The Centuries seizure also comes amid the Trump administration’s bombing of at least 28 boats allegedly transporting drugs in the Caribbean Sea and Pacific Ocean, attacks that have killed more than 100 people and have been condemned as acts of extrajudicial murder.

In addition to the blockade and boat strikes, Trump has deployed an armada of warships and thousands of troops to the southern Caribbean, authorized covert CIA action against the socialist government of Venezuelan President Nicolás Maduro, and has threatened to invade the South American nation. This latest wave of aggression continues more than a century of US meddling in Venezuela’s affairs and sovereignty.

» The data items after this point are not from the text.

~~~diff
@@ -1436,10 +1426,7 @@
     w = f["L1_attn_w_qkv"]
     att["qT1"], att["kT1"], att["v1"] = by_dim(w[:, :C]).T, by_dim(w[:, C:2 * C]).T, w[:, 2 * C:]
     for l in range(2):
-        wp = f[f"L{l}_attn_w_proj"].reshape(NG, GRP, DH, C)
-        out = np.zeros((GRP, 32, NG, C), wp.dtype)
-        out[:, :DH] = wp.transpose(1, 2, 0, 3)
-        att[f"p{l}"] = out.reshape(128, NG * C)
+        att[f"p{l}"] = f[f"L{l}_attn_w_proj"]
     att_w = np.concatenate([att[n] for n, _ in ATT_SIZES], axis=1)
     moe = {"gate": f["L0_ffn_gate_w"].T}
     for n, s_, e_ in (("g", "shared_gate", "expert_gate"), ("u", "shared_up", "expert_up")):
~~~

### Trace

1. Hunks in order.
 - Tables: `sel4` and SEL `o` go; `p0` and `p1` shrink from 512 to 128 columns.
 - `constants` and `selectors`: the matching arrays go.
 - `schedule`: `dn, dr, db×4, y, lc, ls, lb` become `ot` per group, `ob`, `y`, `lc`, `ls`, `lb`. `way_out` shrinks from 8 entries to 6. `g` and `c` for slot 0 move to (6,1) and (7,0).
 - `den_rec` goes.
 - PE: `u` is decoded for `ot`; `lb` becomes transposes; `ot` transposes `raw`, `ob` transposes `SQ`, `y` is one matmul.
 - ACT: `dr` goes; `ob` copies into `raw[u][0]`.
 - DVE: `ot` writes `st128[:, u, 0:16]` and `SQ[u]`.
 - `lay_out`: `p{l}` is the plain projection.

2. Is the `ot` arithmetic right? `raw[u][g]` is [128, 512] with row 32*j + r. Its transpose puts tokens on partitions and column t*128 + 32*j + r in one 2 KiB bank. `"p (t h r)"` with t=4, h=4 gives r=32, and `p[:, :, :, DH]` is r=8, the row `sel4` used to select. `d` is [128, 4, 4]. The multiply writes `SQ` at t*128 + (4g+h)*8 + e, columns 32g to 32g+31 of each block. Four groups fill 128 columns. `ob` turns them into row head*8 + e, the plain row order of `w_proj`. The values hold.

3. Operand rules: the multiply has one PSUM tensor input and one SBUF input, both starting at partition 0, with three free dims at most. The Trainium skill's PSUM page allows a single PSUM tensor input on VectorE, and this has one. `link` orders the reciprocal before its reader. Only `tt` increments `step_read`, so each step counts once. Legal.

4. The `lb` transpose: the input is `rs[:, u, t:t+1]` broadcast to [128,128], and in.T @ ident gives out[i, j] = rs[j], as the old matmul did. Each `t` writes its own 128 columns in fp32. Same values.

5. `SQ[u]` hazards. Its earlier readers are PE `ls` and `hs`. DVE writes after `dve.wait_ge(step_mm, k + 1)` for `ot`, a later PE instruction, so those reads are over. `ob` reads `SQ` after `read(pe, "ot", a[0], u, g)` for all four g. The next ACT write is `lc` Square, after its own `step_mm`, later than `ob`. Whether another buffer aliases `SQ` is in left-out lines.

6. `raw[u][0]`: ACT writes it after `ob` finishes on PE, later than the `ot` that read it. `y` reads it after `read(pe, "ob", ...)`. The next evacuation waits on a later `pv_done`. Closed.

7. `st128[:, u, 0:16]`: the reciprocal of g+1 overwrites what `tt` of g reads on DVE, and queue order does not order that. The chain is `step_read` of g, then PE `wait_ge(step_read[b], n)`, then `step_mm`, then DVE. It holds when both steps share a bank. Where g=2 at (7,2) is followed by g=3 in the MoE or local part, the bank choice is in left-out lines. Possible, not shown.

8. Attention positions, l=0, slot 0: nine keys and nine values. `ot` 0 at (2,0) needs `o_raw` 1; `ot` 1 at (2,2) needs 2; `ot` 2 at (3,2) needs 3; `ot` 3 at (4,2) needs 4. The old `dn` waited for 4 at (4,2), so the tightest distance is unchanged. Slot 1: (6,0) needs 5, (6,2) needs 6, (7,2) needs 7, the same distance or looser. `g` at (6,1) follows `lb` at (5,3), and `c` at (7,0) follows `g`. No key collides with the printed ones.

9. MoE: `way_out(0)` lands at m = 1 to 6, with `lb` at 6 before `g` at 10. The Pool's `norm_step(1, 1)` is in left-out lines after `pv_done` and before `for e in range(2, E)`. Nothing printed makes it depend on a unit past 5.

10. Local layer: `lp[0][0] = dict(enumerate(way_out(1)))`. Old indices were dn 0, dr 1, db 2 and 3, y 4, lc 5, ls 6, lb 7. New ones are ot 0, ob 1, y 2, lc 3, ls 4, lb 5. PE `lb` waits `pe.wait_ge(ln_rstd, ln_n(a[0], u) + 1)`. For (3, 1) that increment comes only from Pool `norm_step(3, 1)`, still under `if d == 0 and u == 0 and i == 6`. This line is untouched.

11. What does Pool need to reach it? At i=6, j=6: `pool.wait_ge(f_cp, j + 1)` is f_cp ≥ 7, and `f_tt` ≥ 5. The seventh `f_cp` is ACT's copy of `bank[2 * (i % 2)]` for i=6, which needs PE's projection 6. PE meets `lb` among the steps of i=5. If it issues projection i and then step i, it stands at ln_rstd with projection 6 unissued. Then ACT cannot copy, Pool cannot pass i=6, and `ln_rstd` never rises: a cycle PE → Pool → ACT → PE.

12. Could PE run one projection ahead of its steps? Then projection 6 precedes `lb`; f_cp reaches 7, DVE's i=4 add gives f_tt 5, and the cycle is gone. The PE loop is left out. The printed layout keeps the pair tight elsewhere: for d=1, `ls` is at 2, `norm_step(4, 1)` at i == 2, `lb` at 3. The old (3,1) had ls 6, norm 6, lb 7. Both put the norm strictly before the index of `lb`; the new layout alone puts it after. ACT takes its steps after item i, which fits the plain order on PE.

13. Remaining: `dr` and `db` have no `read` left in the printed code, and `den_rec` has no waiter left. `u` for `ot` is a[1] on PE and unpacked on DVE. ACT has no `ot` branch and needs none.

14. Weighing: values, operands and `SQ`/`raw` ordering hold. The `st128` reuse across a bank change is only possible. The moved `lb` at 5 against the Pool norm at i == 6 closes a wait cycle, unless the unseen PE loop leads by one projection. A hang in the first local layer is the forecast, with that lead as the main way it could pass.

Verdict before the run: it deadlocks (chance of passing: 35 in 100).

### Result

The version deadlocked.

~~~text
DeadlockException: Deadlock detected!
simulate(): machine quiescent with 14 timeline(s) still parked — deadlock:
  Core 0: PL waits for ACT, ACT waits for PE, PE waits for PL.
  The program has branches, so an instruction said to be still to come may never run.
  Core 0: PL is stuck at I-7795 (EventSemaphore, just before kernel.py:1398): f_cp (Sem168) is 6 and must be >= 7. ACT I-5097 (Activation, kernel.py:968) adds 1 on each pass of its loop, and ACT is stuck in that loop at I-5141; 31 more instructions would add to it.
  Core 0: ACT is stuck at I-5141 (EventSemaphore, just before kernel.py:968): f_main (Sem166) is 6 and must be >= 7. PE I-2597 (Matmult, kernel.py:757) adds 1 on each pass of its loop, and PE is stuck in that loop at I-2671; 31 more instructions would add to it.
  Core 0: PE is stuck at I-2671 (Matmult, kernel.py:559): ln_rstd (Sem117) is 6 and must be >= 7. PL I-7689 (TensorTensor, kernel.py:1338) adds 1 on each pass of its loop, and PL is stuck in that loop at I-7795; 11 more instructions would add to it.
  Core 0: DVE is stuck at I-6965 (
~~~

Numerous world leaders have denounced the US aggression toward Venezuela. On Saturday, leftist Brazilian President Luiz Inácio Lula de Silva said during a summit of the South American Mercosur bloc in Foz do Iguaçu, Brazil that an “armed intervention in Venezuela would be a humanitarian catastrophe.”

In the United States, multiple efforts by members of Congress—mostly Democrats, but also a handful of anti-war Republicans—to pass a war powers resolution blocking the Trump administration from bombing boats or attacking Venezuela have failed.

Echoing assertions by Venezuelan officials and others, one of those Republicans, Rep. Thomas Massie of Kentucky, said earlier this week that Trump’s aggressive escalation “is all about oil and regime change.”

Some critics have called Trump’s actions a renewal of the “gunboat diplomacy” practiced by the US in the 19th and 20th centuries. The US has conducted scores of military interventions in Latin America, including dozens of regime change operations.